Обескураженный, я кивнул.
— Уже прошло полгода, — заметил я, — а мы все топчемся на месте. Знаете, Пуаро, меня не покидает мысль, что мы должны… ну, словом, что-то предпринять.
— Вы всегда спешите, Гастингс. И что же вы конкретно предлагаете?
Это было похоже на вызов, но отступать я был не намерен.
— Пора нам перейти в наступление, — заявил я, — что мы все это время делали? Отступали. И чего мы в результате достигли?..

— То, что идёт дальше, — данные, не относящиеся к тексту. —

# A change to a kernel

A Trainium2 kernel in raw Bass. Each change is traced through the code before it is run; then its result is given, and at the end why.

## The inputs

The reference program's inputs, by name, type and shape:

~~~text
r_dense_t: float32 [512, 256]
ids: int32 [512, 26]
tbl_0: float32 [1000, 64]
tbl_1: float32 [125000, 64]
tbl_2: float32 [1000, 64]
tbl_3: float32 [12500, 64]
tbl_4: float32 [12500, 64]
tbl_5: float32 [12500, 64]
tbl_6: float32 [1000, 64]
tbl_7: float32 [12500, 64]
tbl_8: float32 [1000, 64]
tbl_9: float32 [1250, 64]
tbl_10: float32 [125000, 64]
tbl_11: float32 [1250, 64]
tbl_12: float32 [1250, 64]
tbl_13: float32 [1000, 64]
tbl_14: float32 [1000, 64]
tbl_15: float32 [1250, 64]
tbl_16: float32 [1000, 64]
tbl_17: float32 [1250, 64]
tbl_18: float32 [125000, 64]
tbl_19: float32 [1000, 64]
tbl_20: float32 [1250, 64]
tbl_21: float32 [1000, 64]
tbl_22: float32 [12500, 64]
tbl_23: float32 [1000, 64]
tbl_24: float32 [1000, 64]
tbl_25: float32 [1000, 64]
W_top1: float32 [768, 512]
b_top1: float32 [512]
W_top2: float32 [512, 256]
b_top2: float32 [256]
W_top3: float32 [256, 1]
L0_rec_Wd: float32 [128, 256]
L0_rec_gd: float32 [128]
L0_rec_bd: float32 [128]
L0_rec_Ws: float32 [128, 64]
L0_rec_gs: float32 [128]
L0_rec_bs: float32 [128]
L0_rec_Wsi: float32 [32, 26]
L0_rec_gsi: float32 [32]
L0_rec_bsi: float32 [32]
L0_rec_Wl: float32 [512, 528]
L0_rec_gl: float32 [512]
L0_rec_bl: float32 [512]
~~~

— Большего, чем вам кажется, мой друг. Прежде всего, мы установили личности Номера Два и Номера Три и более или менее изучили способы и методы, какими действует Номер Четыре.
Я немного воспрял духом. Если Пуаро так считает, значит, еще не все потеряно.
— Да, да, Гастингс. Мы проделали огромную работу. Вы правы только в том, что у нас нет доказательств, чтобы предъявить обвинение Райленду или мадам Оливье, а без доказательств — кто же нам поверит? Вы помните, как однажды я думал, что загнал Райленда в угол? Но ему удалось выскользнуть, и в этом ему помог Номер Четыре. И тем не менее мое особое мнение о деятельности Большой Четверки знают кое-какие влиятельные люди… даже в правительстве. Лорд Олдингтон, которому я однажды помог вернуть похищенные чертежи новейших подводных лодок, осведомлен о всех преступлениях Большой Четверки. И он, в отличие от других, всецело мне верит. Райленд, мадам Оливье и Лин Чан-йен пока гуляют на свободе, но каждый их шаг теперь контролируется.
30
Синдерелла (Золушка) — героиня народной сказки, наиболее известной в версии французского писателя, поэта и критика Шарля Перро (1628–1703).